Your goal:
Go through the records line by line from the top and repeat each one exactly, ending with the line that contains "return (x - m) / jnp.sqrt(v + eps)".

Data for this task:
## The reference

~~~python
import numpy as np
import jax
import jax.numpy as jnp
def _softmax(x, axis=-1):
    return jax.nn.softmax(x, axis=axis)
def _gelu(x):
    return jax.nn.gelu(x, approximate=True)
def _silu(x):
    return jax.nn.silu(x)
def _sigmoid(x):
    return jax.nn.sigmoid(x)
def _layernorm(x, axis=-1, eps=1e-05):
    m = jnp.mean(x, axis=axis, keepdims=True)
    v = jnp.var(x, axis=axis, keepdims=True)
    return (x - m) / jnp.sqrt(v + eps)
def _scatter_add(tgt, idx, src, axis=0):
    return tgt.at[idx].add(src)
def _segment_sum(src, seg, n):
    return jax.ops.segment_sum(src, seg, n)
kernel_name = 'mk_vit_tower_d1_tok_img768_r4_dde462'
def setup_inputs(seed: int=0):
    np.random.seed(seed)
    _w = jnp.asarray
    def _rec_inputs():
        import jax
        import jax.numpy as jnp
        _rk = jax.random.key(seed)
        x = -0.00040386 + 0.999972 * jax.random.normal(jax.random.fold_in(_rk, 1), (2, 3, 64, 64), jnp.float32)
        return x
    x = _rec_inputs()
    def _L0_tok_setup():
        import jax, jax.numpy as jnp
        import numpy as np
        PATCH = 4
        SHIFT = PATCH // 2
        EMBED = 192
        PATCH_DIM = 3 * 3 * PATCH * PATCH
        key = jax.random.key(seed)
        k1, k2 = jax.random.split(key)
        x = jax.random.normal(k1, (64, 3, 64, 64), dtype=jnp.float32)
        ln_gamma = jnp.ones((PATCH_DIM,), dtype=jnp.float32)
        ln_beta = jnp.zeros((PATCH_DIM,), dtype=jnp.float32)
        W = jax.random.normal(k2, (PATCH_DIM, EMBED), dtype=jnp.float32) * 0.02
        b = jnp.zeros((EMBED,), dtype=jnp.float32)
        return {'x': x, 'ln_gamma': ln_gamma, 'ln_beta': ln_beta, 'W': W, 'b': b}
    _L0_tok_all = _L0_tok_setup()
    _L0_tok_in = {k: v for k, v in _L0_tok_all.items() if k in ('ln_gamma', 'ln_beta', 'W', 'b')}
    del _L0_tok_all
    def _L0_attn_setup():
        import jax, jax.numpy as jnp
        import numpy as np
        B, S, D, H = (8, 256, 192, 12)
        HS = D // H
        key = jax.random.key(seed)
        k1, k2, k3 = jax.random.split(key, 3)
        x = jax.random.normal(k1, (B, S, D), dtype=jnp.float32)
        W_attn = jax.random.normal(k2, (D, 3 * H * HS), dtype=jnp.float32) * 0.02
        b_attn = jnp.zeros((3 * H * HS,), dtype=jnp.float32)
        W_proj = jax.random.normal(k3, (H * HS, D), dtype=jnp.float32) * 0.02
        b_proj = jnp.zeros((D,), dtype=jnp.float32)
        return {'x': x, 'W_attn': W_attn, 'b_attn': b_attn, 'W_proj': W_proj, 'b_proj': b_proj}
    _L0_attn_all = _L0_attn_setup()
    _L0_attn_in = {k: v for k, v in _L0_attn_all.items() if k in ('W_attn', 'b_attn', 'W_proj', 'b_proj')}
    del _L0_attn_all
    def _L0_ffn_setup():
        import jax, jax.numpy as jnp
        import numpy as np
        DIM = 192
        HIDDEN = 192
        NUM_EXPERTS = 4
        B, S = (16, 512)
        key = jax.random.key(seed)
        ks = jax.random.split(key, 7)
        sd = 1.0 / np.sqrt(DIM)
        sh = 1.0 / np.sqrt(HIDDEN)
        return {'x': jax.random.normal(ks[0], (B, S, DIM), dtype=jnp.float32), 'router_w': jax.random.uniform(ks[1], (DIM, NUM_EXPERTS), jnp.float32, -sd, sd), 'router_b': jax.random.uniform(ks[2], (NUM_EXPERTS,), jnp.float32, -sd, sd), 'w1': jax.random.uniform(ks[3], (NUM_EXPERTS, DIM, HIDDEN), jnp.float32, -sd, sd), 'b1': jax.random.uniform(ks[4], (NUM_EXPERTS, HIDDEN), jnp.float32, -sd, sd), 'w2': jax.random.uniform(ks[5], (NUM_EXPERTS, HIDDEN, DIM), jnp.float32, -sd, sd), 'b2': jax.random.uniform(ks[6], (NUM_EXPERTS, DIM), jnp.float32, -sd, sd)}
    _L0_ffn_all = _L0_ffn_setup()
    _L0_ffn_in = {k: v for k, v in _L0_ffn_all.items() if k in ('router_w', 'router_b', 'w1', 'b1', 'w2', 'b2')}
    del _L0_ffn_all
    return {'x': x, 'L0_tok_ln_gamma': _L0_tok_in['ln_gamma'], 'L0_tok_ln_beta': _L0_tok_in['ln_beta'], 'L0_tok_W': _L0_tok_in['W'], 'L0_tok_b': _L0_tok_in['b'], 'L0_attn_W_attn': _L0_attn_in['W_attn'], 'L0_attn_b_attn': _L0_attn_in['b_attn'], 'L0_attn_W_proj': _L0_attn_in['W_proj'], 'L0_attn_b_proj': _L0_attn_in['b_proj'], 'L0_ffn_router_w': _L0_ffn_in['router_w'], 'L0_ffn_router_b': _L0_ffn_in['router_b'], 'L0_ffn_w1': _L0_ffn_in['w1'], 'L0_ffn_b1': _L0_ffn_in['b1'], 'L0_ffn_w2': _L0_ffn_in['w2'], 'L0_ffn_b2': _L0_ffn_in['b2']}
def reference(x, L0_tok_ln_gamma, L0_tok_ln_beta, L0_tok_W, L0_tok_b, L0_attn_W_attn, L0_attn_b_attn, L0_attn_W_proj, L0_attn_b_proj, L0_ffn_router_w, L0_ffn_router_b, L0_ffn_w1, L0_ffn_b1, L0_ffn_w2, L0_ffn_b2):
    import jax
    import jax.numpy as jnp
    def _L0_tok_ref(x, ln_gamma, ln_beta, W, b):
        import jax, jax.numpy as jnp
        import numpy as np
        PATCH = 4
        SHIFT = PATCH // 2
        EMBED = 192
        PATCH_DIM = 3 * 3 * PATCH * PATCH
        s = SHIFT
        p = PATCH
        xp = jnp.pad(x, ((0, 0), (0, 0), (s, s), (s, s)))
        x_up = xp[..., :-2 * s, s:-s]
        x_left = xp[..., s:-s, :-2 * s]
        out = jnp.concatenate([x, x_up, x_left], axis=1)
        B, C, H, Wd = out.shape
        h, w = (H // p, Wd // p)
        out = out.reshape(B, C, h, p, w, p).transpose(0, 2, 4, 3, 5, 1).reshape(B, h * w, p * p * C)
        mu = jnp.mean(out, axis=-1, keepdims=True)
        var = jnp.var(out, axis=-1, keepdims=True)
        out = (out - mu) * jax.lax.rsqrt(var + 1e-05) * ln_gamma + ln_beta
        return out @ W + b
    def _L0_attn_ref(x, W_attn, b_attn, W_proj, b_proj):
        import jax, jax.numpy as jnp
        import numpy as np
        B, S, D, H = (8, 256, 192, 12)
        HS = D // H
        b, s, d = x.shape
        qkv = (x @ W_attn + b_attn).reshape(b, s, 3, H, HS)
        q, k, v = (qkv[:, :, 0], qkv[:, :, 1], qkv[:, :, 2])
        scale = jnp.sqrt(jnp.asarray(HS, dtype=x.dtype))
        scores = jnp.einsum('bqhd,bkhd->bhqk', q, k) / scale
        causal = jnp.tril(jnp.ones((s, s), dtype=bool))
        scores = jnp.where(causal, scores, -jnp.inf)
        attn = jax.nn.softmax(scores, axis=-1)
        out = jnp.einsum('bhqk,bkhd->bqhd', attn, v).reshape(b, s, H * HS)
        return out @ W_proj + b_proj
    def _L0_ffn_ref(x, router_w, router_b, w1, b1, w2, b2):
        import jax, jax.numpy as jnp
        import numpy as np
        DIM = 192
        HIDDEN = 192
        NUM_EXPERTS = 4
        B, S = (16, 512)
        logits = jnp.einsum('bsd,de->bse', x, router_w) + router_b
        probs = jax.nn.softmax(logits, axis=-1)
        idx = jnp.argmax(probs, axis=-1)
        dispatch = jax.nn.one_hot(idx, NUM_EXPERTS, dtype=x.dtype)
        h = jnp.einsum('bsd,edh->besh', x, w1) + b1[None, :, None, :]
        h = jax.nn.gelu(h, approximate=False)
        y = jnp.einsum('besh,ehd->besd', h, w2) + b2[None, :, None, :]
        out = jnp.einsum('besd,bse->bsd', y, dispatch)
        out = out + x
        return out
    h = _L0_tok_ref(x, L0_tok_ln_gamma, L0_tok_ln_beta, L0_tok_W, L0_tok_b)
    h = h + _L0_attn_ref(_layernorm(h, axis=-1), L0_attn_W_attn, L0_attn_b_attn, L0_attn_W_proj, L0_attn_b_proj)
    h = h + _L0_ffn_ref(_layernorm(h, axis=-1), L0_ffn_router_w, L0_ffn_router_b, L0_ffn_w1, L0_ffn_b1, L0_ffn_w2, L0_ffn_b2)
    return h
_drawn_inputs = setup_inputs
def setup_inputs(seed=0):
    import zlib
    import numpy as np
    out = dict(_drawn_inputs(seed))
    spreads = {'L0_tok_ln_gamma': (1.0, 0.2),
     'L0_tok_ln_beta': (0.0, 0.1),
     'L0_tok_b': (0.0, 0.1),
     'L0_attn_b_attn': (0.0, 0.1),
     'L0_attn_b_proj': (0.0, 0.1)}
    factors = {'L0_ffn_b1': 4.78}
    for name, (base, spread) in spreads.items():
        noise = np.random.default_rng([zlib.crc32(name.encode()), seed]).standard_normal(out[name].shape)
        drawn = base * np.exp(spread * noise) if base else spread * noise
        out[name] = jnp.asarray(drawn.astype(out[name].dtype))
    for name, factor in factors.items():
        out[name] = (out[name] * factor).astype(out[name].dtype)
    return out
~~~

Task solution:
## The reference

~~~python
import numpy as np
import jax
import jax.numpy as jnp
def _softmax(x, axis=-1):
    return jax.nn.softmax(x, axis=axis)
def _gelu(x):
    return jax.nn.gelu(x, approximate=True)
def _silu(x):
    return jax.nn.silu(x)
def _sigmoid(x):
    return jax.nn.sigmoid(x)
def _layernorm(x, axis=-1, eps=1e-05):
    m = jnp.mean(x, axis=axis, keepdims=True)
    v = jnp.var(x, axis=axis, keepdims=True)
    return (x - m) / jnp.sqrt(v + eps)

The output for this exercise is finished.